───── Provided information ─────

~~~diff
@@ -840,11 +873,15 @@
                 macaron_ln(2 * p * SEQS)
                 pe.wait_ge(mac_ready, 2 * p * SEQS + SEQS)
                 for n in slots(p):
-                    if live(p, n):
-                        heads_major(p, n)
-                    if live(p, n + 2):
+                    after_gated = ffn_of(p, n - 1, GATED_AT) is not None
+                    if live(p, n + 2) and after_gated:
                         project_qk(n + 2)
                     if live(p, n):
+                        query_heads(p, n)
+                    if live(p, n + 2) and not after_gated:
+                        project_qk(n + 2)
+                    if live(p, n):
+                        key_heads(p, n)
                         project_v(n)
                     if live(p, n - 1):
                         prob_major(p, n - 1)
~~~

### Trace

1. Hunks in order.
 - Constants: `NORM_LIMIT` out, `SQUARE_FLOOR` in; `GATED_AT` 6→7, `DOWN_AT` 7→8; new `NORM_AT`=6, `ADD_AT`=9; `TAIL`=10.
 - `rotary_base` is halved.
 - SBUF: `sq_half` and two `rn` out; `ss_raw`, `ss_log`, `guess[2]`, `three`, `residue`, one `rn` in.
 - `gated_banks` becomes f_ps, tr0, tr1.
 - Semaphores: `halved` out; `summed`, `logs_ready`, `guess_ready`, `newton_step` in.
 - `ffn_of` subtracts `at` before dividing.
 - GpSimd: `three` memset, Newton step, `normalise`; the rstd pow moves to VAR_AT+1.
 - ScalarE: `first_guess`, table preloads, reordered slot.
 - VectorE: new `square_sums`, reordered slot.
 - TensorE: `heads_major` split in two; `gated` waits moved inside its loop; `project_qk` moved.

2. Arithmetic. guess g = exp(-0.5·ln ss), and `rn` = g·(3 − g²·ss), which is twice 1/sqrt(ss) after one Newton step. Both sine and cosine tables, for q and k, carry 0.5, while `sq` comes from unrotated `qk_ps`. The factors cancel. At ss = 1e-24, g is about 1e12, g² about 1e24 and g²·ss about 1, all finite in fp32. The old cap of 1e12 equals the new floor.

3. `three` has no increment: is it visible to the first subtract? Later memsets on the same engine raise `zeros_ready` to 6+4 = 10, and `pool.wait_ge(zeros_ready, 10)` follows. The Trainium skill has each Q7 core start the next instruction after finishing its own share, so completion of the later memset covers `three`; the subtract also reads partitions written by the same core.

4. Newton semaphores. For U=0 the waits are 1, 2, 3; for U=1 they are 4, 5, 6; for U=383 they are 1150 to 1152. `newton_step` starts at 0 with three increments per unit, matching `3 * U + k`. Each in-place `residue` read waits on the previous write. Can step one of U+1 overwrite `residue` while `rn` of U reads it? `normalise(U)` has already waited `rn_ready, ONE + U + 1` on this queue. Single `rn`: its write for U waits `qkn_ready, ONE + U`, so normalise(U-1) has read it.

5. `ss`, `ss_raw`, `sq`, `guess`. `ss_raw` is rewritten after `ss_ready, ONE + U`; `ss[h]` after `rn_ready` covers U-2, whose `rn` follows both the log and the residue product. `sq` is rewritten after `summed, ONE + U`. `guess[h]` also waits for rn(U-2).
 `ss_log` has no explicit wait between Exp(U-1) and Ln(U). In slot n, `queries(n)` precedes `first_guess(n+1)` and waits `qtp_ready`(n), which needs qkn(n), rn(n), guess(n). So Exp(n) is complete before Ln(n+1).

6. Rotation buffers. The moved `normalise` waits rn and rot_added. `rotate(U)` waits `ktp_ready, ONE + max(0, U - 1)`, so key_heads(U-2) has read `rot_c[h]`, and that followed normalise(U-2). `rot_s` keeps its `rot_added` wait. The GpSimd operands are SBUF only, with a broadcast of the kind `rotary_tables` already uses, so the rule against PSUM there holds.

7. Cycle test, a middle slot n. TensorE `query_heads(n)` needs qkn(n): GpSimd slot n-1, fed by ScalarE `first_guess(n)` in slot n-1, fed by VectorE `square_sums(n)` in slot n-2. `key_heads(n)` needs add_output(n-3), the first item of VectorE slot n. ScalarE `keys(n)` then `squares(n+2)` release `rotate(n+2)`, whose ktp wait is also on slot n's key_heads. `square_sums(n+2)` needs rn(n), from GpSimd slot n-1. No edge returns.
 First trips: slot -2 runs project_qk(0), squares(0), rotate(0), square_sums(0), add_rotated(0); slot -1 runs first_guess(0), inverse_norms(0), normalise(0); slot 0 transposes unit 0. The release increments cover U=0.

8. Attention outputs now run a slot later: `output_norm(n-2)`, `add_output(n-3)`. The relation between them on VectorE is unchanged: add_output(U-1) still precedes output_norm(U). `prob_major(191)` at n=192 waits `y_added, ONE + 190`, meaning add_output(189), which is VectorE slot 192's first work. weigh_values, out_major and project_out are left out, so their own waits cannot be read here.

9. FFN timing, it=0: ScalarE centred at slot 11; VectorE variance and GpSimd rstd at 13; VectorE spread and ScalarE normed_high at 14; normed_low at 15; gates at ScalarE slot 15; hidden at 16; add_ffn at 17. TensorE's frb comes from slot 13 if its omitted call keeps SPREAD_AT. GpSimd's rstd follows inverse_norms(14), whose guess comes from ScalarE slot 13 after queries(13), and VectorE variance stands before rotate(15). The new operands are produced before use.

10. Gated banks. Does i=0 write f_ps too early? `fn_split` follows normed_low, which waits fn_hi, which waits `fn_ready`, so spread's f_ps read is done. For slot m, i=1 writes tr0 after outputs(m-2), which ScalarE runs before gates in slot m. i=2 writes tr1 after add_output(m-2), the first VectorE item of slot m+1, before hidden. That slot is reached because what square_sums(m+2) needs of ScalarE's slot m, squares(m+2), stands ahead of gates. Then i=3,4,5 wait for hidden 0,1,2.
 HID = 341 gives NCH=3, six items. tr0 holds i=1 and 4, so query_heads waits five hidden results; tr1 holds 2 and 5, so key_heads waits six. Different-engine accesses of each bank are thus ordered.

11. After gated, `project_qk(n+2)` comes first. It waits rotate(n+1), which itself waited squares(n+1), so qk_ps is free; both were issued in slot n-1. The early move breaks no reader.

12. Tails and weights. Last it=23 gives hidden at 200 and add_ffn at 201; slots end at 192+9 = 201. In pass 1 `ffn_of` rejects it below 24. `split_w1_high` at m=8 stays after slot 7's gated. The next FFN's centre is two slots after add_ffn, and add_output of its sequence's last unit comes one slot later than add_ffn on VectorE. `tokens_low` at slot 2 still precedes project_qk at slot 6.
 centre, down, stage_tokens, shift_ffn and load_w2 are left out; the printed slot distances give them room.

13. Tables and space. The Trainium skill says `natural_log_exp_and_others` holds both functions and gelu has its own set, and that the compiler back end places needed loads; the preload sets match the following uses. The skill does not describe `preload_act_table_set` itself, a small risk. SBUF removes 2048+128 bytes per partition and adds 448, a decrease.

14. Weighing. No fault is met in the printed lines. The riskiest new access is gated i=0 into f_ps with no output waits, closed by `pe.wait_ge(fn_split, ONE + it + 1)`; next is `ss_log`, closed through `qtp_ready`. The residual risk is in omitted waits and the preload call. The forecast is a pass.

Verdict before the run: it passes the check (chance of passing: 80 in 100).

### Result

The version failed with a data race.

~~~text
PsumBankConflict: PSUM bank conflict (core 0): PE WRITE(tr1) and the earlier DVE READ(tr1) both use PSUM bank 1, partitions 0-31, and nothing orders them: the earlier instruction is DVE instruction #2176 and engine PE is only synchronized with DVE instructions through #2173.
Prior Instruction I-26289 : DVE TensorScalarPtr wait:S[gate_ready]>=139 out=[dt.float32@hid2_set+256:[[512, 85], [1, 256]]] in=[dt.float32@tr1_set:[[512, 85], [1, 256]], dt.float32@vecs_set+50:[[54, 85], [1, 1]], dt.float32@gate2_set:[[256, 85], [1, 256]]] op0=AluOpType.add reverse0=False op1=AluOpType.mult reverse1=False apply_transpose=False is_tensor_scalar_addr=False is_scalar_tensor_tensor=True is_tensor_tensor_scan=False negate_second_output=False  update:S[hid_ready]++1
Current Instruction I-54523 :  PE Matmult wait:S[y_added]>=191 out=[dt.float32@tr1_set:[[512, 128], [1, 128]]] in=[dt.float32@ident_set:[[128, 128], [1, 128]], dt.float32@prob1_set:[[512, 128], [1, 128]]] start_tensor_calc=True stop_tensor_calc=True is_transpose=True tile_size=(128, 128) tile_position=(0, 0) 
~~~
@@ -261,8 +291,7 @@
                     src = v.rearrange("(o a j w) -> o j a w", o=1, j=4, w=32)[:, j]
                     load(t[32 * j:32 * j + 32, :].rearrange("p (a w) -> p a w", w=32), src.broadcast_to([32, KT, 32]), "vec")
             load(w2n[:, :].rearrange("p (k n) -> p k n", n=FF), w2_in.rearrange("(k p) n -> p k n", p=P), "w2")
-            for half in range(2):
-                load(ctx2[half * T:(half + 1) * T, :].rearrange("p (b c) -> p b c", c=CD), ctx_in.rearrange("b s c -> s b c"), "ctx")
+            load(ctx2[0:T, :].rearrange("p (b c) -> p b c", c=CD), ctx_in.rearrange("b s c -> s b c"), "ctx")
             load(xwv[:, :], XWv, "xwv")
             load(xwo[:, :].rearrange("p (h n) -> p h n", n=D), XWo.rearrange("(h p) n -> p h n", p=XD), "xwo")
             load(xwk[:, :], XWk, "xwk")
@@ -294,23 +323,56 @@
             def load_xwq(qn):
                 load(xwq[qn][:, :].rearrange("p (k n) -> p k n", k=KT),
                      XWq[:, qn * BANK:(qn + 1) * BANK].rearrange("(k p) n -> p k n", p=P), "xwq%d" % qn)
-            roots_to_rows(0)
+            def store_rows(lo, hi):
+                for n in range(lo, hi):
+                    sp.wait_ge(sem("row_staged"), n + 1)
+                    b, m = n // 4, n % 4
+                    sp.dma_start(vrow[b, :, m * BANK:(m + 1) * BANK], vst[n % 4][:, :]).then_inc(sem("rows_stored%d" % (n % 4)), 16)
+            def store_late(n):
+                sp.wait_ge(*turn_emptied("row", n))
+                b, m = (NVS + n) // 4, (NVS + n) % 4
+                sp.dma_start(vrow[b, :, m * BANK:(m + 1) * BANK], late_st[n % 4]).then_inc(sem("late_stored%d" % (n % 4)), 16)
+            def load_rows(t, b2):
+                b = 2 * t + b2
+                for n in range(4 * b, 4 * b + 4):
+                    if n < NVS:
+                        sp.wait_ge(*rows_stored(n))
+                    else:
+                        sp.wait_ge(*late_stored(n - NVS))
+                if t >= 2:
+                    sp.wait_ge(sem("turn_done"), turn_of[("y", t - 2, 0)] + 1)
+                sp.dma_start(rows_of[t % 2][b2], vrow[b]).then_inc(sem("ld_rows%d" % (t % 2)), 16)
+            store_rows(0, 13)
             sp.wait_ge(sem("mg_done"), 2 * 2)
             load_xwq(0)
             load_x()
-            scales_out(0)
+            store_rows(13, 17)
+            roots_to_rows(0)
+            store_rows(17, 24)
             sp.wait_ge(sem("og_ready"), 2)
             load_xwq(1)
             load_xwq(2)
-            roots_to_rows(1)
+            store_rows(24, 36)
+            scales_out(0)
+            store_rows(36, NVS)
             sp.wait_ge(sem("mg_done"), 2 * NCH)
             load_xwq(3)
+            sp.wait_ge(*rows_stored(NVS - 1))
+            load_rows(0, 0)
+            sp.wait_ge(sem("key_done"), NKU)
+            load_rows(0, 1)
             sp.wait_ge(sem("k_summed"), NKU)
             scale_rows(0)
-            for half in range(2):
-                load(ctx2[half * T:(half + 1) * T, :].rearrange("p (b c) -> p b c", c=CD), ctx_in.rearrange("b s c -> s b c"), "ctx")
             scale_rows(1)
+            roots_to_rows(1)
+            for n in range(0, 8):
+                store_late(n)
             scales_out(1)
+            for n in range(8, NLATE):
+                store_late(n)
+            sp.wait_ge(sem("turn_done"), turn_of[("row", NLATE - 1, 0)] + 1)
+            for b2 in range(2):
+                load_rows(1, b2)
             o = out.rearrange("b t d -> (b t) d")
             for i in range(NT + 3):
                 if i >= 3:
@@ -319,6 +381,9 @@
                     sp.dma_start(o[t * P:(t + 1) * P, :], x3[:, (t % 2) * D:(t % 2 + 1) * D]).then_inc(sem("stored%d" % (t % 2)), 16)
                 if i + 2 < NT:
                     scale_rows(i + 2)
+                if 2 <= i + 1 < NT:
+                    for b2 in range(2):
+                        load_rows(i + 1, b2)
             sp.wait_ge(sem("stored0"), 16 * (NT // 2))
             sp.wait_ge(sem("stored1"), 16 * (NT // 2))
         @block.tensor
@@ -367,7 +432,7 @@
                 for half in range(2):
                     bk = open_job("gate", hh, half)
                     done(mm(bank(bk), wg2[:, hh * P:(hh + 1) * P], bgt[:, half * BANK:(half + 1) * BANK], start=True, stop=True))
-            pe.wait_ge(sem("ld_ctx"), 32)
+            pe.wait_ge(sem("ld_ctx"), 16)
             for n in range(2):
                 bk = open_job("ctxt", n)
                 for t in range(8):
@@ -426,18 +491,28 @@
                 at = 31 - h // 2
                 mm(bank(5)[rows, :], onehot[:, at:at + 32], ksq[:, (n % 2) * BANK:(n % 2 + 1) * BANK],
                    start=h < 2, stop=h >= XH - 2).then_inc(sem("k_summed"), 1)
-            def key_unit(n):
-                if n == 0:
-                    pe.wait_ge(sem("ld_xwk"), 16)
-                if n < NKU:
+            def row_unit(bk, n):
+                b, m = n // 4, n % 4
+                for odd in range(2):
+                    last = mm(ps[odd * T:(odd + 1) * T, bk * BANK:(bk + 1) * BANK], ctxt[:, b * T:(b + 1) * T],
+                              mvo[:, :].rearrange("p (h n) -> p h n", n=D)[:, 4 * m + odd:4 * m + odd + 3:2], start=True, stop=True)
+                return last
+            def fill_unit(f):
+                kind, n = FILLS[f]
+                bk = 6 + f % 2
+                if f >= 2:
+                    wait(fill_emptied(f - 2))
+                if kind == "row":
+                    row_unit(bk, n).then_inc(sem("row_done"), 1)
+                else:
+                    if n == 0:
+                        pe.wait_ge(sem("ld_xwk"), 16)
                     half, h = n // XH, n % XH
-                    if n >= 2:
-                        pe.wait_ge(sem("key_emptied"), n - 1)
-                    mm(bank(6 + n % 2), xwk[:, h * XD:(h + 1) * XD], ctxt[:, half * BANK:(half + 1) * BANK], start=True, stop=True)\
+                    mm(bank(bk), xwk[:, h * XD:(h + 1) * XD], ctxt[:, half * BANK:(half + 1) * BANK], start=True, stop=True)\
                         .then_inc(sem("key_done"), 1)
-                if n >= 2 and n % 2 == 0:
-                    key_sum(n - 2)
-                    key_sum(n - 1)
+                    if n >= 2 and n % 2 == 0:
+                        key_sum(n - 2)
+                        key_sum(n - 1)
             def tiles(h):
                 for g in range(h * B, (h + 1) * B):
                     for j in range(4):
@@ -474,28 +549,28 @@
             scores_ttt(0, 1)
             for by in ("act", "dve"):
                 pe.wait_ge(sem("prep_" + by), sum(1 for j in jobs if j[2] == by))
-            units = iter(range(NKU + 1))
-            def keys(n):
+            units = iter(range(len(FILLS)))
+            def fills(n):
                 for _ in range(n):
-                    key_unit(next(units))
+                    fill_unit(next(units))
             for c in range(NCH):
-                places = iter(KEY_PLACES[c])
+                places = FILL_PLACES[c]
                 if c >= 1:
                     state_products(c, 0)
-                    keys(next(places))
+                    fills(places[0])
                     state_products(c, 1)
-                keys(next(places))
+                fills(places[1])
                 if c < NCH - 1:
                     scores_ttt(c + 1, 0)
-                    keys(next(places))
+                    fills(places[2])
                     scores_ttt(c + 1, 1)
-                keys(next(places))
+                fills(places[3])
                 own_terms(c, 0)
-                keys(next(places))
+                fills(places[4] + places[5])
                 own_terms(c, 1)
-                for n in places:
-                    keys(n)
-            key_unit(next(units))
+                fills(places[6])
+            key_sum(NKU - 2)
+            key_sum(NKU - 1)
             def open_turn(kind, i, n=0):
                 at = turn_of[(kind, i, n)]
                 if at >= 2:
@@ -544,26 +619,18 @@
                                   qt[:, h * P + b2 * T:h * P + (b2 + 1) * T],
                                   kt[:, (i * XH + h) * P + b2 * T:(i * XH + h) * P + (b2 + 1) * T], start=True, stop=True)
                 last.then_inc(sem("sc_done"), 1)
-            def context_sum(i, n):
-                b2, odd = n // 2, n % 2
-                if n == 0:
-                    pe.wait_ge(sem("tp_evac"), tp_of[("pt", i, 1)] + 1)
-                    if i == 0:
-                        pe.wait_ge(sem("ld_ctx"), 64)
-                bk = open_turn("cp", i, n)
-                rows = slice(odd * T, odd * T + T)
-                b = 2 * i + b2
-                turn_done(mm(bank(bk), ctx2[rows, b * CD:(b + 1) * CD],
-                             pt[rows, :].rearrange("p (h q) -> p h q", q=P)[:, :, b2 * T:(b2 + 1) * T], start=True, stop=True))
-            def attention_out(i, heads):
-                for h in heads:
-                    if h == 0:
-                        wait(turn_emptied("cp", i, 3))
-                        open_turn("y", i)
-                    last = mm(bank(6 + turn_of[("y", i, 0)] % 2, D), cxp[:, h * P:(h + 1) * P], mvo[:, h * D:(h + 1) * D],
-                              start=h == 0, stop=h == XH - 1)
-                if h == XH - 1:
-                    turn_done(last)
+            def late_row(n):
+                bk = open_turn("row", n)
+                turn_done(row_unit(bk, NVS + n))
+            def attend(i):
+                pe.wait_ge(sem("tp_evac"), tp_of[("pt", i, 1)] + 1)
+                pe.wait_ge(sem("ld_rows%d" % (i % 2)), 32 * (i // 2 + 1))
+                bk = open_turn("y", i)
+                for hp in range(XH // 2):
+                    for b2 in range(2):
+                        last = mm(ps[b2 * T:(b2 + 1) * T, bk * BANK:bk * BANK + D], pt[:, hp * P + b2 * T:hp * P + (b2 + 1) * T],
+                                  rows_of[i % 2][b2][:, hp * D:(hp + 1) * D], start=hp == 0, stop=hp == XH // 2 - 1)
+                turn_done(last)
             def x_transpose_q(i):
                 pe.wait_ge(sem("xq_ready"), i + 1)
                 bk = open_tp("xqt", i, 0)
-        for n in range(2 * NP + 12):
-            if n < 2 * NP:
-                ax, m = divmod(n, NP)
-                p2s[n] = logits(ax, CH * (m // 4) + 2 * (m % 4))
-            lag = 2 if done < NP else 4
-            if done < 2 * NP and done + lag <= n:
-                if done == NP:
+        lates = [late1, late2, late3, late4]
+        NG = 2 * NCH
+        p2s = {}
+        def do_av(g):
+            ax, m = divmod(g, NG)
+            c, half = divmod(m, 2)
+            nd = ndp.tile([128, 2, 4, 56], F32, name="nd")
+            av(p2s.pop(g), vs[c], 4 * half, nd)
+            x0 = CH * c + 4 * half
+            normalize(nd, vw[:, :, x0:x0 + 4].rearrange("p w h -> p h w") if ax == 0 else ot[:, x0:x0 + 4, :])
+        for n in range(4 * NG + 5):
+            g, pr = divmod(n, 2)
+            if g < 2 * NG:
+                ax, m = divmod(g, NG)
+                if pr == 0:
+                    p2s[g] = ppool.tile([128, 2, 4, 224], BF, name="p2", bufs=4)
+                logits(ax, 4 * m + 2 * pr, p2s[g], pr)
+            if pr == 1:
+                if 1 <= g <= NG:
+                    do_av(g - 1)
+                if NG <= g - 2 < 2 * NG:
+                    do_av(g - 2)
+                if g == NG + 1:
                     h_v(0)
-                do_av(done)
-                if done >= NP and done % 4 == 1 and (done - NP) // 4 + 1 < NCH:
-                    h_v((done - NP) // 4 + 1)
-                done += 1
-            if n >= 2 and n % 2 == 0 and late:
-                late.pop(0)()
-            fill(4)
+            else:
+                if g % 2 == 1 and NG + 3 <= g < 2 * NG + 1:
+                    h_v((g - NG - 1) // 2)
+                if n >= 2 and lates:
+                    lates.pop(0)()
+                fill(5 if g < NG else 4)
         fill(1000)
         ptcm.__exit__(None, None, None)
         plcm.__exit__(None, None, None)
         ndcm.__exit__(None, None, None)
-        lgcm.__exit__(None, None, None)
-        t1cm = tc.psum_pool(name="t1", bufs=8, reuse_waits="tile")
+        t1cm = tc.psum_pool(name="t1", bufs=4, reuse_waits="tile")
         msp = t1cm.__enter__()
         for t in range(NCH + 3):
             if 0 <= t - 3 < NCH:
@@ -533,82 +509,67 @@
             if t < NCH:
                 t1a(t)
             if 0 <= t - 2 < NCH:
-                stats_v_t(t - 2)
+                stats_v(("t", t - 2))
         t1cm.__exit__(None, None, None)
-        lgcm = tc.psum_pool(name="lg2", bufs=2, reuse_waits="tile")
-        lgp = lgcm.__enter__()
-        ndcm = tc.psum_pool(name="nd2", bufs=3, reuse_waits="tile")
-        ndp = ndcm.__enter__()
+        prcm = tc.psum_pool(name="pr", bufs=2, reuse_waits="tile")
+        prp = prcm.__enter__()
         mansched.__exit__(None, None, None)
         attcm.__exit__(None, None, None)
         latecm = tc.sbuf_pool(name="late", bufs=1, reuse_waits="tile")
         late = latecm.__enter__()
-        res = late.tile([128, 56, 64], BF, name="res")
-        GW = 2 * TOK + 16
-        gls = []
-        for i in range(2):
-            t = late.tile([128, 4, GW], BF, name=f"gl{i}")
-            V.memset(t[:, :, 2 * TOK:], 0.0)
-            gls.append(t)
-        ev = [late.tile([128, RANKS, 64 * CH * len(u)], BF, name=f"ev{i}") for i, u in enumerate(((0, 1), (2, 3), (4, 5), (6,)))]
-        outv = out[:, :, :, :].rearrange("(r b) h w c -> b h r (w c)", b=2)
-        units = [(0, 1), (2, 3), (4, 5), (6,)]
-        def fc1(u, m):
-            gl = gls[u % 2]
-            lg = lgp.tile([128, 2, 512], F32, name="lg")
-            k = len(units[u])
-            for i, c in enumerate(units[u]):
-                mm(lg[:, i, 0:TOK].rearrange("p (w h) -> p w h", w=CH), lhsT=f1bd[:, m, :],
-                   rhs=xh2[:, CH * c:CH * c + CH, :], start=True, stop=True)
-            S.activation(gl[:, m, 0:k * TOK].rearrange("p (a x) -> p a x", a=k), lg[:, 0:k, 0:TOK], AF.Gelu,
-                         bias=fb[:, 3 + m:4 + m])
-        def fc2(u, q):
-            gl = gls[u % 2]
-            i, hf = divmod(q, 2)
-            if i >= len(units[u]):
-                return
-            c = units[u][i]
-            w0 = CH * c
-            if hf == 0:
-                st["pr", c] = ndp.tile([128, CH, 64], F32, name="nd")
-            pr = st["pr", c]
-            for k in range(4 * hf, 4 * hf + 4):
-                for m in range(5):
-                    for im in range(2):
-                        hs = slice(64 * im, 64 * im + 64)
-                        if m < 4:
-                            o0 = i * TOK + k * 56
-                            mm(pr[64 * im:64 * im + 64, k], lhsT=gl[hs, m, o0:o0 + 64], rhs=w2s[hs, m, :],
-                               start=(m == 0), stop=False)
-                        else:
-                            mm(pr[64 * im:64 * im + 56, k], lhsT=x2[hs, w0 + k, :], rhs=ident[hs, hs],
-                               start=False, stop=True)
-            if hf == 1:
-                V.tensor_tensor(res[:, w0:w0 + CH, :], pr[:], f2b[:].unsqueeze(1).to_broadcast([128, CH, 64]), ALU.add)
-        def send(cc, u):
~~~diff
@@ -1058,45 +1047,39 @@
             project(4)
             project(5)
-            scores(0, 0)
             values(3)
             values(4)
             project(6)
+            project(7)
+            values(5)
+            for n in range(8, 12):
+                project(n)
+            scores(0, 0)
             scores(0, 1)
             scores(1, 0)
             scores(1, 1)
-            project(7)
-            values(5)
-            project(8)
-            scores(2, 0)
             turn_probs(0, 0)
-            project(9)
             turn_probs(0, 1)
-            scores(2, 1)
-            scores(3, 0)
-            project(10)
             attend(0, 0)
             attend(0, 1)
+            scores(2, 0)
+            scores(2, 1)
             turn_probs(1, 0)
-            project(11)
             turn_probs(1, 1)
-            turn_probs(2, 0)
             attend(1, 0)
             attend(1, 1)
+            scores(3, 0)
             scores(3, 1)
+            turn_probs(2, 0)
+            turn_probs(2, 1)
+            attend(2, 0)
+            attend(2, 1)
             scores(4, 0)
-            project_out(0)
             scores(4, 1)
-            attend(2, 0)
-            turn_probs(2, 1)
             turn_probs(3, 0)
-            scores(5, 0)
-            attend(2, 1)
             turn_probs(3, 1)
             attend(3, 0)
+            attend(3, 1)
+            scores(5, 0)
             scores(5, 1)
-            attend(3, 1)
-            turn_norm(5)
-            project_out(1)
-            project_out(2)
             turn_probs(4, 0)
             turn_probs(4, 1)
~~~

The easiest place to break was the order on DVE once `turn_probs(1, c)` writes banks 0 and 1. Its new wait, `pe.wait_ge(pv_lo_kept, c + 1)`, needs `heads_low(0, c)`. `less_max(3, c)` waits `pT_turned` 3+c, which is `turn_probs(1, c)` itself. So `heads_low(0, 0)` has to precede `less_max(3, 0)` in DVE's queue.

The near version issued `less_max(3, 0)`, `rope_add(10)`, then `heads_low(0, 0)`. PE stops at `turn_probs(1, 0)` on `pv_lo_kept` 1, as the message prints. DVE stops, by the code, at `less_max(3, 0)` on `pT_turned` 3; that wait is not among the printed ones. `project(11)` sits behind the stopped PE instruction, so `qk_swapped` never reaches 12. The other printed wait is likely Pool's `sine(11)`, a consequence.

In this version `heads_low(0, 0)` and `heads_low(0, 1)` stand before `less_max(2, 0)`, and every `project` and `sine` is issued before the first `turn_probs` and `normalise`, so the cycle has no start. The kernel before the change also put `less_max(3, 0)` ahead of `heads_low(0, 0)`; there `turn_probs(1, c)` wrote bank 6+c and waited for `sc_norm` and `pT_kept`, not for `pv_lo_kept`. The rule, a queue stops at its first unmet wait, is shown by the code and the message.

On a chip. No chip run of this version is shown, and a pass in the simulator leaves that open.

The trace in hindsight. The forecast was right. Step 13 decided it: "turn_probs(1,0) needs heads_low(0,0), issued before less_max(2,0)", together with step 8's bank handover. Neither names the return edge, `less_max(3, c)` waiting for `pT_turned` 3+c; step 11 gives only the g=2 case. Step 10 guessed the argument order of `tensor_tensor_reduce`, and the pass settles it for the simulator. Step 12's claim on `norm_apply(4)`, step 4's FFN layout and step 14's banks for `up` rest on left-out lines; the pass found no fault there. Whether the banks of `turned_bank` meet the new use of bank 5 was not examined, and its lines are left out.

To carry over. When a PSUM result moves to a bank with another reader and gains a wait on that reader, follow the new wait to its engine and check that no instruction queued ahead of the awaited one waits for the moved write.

─────

*Exercise description*
All lines in the data above from the one with "moves to VAR_AT+1." through the one with "split in two;" must be repeated exactly, and no others.

*Exercise answer*
 - GpSimd: `three` memset, Newton step, `normalise`; the rstd pow moves to VAR_AT+1.
 - ScalarE: `first_guess`, table preloads, reordered slot.
 - VectorE: new `square_sums`, reordered slot.
 - TensorE: `heads_major` split in two; `gated` waits moved inside its loop; `project_qk` moved.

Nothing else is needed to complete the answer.